┌─ Extracted data

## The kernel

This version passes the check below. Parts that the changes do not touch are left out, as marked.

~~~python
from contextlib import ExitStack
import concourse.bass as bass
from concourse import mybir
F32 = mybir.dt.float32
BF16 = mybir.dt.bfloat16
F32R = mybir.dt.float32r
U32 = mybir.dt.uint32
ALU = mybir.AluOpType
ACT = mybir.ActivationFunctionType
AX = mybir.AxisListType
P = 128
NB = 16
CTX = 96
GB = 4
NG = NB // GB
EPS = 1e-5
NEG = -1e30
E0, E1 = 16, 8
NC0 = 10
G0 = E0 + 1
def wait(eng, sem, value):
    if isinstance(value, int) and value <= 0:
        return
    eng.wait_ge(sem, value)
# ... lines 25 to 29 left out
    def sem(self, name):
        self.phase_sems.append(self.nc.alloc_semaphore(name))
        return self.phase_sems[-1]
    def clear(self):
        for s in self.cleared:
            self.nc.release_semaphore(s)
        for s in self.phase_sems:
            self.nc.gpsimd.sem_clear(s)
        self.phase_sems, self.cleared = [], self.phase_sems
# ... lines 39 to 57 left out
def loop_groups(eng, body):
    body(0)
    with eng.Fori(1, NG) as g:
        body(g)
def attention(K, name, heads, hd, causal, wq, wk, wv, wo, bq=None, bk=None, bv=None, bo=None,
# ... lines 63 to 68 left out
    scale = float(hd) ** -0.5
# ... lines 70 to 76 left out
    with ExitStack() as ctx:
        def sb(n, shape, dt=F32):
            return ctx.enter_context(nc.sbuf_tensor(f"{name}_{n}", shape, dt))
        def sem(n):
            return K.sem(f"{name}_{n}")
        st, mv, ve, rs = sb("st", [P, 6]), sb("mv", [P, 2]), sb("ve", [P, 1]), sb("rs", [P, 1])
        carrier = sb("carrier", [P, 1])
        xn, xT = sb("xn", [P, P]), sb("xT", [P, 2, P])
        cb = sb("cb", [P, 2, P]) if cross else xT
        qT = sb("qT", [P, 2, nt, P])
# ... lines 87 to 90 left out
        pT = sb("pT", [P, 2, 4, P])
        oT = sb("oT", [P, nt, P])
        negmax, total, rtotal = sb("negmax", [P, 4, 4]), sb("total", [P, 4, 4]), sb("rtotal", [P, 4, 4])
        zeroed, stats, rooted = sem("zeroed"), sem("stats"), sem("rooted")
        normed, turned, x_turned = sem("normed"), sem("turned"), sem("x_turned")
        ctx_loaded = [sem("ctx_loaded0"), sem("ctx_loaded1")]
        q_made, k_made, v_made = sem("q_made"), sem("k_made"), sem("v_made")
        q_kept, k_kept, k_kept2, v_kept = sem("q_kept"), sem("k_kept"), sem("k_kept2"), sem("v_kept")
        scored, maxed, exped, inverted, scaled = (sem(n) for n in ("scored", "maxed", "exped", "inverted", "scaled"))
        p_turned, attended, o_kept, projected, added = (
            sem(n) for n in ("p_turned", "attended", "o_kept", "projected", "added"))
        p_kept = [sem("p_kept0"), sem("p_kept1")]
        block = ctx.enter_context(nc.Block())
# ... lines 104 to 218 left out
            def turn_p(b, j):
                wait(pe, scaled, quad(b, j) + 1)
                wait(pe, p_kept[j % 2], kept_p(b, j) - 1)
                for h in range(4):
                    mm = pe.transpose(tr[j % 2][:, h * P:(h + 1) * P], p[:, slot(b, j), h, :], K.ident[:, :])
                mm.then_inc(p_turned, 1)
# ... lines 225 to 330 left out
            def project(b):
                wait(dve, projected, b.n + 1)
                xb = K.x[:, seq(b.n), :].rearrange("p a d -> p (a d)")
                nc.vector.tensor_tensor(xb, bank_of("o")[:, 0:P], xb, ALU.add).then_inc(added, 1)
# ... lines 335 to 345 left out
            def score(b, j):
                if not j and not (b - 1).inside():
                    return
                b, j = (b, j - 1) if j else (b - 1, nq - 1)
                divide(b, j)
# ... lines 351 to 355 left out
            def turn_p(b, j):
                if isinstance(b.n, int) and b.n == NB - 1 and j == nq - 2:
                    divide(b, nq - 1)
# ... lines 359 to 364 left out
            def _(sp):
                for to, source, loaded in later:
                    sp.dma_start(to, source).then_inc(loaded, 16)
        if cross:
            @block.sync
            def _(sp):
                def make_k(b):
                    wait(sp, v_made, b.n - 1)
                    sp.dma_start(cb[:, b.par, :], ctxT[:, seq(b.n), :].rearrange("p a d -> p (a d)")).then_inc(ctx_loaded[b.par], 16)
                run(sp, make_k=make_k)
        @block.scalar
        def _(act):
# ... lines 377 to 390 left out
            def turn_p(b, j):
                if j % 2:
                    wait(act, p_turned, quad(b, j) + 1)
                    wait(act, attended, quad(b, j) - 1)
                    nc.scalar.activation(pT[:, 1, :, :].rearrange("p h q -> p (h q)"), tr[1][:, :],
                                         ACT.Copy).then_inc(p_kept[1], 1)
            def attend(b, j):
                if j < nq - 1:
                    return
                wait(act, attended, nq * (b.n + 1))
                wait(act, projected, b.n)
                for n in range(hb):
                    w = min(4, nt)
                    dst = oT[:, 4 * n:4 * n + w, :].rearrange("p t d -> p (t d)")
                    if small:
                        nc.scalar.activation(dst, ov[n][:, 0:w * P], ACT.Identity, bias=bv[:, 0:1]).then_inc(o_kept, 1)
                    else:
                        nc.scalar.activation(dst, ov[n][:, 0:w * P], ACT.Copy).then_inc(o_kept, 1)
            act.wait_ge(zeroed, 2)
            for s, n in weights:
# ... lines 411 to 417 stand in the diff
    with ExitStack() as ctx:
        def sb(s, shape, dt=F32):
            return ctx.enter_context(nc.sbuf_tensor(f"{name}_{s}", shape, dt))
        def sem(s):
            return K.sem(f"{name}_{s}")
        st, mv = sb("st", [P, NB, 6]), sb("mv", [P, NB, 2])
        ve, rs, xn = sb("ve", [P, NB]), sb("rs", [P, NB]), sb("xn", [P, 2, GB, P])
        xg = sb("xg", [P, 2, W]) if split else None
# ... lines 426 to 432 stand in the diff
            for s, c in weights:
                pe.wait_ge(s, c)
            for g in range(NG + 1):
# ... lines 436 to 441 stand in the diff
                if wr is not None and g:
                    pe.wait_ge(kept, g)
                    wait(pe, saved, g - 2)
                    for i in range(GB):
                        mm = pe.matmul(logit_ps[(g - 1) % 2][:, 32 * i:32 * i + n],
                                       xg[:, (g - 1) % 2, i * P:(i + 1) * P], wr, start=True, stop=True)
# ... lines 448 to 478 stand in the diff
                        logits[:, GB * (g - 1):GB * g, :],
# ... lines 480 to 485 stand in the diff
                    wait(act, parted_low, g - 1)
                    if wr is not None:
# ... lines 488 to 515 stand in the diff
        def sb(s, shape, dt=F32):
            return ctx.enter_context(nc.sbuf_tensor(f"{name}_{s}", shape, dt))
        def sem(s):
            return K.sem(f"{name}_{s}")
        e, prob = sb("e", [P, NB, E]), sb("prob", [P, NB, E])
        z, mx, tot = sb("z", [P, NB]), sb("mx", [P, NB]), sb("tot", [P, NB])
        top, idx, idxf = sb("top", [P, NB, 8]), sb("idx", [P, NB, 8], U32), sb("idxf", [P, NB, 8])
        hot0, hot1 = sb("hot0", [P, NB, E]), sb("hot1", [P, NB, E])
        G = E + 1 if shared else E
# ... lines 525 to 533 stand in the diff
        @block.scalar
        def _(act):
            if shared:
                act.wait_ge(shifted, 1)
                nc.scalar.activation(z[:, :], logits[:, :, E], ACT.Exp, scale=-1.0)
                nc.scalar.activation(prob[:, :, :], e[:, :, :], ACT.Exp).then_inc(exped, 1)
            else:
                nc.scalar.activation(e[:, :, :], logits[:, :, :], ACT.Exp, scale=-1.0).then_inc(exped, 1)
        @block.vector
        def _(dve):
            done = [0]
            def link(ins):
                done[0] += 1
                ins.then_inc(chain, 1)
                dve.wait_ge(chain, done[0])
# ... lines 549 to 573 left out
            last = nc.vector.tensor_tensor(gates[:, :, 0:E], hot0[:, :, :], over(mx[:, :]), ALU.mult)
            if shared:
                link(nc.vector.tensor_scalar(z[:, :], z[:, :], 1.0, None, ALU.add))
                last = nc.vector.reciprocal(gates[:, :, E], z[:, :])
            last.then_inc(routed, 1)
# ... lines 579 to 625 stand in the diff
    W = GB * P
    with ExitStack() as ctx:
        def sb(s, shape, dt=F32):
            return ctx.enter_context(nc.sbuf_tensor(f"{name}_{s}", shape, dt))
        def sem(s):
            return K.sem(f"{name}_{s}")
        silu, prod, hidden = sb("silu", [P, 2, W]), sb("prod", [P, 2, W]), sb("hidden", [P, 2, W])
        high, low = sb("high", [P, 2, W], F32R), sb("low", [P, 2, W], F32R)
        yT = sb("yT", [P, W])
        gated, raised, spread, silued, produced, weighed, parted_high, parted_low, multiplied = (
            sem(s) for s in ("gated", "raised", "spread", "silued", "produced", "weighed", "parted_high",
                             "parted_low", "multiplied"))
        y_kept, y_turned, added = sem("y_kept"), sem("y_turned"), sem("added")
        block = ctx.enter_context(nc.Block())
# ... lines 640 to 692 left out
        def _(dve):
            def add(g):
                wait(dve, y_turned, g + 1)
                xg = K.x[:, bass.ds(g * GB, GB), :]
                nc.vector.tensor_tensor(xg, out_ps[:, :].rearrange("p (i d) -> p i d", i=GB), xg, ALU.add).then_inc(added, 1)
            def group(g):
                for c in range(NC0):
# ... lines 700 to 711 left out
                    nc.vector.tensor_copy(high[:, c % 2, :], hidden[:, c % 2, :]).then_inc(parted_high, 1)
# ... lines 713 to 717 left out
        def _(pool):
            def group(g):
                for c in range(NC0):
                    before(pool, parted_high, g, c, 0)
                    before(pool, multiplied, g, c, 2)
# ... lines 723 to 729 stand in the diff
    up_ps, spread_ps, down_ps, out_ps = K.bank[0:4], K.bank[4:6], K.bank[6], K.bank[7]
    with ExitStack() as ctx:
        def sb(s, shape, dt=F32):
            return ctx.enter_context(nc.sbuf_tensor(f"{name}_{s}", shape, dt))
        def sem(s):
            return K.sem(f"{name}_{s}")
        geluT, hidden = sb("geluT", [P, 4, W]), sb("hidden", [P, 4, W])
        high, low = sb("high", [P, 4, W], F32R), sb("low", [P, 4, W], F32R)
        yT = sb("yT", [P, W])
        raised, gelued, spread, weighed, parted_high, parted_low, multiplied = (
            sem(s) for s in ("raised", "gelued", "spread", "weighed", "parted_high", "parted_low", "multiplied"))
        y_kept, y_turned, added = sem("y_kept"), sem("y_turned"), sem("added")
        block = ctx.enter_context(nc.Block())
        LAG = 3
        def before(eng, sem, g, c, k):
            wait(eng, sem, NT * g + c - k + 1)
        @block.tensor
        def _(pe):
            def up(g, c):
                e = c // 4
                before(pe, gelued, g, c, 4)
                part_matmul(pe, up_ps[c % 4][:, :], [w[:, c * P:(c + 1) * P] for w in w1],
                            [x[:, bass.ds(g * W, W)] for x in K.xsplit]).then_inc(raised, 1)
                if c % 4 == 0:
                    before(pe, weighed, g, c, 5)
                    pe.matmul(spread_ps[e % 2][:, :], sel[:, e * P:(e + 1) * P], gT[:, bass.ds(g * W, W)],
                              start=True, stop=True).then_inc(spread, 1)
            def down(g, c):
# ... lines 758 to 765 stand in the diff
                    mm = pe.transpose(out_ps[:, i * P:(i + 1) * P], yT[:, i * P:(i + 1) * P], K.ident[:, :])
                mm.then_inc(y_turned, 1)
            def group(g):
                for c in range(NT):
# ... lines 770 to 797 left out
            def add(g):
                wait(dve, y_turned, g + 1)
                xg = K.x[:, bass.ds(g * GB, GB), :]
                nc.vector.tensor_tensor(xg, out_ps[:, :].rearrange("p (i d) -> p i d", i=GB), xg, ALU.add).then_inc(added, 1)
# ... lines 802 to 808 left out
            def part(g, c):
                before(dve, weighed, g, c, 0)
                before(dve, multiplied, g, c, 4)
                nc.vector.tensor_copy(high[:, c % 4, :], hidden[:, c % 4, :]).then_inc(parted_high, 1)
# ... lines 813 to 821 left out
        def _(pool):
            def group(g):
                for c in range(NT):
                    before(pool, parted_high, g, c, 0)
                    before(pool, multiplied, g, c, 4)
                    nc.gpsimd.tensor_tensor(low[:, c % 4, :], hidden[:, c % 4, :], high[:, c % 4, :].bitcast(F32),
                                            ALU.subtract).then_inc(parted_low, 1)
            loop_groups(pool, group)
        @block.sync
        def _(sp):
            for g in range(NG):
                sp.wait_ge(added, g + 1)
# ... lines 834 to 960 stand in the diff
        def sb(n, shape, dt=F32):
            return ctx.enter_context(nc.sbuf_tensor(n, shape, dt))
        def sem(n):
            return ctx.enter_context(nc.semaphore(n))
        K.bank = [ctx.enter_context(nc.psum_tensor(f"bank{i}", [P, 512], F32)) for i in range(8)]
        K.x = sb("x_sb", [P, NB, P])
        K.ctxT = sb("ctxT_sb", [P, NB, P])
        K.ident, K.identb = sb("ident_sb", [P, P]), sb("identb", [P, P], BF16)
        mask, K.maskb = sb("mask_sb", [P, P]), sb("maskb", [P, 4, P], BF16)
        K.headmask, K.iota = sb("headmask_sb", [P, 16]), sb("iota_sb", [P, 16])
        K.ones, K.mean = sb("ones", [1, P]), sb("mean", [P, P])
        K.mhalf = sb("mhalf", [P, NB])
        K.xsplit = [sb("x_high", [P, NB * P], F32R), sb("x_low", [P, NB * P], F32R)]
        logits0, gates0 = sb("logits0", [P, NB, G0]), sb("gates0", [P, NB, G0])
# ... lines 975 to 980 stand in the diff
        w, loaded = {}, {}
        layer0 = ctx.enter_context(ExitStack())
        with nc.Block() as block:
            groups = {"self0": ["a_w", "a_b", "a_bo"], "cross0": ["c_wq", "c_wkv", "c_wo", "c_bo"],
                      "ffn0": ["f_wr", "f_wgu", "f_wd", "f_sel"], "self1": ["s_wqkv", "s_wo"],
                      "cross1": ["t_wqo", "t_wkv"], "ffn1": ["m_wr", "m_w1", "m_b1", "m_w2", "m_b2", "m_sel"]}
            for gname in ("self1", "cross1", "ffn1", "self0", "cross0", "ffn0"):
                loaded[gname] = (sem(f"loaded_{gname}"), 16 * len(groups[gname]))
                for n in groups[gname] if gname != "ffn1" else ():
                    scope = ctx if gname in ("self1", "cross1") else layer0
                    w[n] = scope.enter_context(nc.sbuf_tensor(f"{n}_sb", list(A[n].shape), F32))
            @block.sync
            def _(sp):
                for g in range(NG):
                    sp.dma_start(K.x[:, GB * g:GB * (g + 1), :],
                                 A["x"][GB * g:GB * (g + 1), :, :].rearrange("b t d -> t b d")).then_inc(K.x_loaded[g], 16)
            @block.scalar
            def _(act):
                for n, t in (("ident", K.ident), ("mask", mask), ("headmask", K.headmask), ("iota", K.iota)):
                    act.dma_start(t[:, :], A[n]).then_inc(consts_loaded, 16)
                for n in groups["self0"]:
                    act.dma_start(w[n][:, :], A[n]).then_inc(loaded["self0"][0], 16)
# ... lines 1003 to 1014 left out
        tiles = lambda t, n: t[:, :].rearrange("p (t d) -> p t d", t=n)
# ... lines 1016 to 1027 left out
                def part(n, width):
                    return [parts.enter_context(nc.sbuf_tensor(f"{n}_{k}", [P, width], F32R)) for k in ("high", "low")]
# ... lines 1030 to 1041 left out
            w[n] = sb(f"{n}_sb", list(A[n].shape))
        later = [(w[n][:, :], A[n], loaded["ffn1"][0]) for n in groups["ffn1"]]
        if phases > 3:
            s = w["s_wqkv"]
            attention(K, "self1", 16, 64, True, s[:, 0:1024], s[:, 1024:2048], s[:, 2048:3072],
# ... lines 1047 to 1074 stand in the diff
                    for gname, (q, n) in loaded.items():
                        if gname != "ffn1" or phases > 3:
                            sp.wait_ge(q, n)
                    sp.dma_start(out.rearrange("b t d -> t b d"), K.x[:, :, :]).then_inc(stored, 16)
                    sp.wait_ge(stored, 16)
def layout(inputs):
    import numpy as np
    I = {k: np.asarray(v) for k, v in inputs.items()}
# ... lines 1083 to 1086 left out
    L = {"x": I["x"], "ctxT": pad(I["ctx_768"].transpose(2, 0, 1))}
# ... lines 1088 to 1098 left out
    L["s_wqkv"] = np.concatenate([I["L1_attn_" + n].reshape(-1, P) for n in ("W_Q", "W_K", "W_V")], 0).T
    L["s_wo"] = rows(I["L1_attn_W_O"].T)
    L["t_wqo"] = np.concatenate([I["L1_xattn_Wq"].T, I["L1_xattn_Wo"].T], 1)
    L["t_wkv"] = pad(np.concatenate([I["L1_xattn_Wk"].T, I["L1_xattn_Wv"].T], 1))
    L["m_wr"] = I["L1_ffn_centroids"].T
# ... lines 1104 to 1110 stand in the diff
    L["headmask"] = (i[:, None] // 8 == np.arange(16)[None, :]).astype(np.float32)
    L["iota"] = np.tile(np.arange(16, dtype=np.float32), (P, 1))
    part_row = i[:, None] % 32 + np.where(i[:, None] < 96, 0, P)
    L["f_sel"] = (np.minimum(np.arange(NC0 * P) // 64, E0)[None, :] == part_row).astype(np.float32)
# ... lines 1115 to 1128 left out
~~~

└─

> **Goal of the exercise**: Look through the material and find each line that includes "quad", then copy it.

> **Result of the task**:
                wait(pe, scaled, quad(b, j) + 1)
                    wait(act, p_turned, quad(b, j) + 1)
                    wait(act, attended, quad(b, j) - 1)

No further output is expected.